I don’t think I’ll ever be back there. Not in that same place, anyway. Things have shifted. There will be new places, I’m sure, but not the one I dwelt in where I could go on living my life, happily taking my mom and all of life for granted. What I’m saying is that I think cancer will probably continue to remain a main theme around these parts. It has metastasized to my blog.

Though, don’t get me wrong, I’m sure there will be plenty of thong jokes to go around when we need a little levity.

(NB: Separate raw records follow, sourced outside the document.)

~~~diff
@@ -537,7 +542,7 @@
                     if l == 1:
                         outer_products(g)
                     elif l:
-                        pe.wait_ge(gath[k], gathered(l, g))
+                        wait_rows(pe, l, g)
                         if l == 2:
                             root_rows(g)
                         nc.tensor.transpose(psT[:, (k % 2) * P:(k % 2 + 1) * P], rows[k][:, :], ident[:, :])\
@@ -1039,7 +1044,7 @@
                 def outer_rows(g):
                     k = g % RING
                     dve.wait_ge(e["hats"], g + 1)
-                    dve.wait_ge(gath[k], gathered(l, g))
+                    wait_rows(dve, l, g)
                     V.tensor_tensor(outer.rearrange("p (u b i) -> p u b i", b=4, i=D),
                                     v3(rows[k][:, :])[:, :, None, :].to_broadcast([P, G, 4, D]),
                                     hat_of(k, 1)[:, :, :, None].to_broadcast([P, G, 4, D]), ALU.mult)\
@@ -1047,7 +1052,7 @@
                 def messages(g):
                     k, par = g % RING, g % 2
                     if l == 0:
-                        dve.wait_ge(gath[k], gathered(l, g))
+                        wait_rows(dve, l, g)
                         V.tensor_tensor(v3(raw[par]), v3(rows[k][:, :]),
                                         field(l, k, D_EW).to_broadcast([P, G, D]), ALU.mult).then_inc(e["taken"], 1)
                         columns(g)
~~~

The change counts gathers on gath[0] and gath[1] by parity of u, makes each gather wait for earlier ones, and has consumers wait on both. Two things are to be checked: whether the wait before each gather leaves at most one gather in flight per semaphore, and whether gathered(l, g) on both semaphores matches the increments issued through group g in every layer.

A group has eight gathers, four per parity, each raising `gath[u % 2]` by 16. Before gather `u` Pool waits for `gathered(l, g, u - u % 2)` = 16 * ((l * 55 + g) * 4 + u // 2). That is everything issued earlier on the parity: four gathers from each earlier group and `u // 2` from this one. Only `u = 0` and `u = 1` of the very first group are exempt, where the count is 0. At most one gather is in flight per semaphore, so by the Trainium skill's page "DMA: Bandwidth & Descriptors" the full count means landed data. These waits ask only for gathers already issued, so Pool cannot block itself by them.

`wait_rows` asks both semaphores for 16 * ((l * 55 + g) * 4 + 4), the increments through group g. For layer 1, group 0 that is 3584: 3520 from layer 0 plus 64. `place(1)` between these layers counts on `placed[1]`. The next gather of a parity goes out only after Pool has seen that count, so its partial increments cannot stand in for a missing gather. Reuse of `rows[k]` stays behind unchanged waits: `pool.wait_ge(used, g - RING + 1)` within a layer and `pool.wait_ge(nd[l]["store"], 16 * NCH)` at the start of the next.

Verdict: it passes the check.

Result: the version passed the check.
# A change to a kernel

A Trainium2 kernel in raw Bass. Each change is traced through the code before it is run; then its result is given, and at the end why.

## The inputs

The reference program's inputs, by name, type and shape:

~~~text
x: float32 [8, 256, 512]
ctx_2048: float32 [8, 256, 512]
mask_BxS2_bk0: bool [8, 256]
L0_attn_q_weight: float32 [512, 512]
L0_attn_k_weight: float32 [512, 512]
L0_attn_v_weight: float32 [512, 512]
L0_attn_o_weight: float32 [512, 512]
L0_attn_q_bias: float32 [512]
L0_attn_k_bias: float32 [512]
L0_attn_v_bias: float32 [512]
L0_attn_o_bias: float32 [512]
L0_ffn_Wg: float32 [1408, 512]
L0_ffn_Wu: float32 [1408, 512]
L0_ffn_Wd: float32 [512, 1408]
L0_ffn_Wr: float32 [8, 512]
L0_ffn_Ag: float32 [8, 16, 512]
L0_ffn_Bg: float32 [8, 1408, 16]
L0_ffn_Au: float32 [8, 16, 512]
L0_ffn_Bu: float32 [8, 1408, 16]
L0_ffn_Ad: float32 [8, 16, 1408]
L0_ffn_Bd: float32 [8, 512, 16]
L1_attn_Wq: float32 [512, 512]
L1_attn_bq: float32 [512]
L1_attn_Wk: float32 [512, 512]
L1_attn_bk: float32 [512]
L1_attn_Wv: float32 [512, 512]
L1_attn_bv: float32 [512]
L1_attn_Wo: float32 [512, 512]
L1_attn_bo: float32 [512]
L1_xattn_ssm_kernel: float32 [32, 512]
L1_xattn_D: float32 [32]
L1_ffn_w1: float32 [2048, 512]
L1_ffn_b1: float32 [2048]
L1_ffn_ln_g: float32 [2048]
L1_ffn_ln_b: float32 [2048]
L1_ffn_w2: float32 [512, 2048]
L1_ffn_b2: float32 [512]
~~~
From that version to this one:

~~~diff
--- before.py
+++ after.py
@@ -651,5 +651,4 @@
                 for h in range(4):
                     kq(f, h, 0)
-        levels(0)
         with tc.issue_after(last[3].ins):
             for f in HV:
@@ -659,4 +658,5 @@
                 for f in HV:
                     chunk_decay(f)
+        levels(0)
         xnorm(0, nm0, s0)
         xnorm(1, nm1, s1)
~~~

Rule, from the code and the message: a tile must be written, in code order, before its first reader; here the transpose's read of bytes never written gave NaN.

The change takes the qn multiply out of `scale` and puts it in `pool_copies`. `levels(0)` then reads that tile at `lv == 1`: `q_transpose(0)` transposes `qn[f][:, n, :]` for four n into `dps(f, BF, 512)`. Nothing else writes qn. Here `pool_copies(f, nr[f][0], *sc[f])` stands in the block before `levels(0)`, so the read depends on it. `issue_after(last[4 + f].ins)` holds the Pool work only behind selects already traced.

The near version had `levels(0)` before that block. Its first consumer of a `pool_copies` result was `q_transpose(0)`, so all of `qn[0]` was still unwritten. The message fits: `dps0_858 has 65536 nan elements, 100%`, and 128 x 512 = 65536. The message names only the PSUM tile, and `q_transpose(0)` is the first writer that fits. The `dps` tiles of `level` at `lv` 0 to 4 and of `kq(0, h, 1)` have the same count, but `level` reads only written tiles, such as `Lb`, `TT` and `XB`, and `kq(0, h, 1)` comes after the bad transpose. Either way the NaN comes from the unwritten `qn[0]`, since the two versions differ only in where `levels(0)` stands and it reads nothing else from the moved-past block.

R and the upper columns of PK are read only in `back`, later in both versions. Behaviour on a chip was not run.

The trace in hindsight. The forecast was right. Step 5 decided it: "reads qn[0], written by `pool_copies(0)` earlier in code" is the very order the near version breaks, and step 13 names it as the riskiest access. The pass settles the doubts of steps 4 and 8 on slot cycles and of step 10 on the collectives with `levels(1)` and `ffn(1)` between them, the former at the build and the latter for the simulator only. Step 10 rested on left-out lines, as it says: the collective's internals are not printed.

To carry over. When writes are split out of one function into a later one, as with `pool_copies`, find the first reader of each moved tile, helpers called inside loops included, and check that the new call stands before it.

So, into a second year we go. I’m hoping to perk up the look of things, maybe learn how to do something visually creative. (This could involve a web address change---stay tuned.) Mostly though, I think the change will be in content. Because I’m changing. It is very strange to know you are going into one of the most important years of your life but have no idea what to expect.

This blog will be whatever that’s about.

I hope you stick around (and leave tons of comments).

I will do you right by continuing to show up too. This is all getting too big to keep inside anyway.

And that, my friends, is what she said.

Wednesday, May 12, 2010

Big News!


Photo courtesy of iWomb.





Not, however, my news.

My sister Cherie is about ten weeks pregnant. (I've been holding on to this nugget of info since Easter...)

Holla! Congrats Chirl and Petey! Looking forward to taping the birth (and posting it)!

P.S. Not my strongest post-absence entry, but wook at da wittle baby.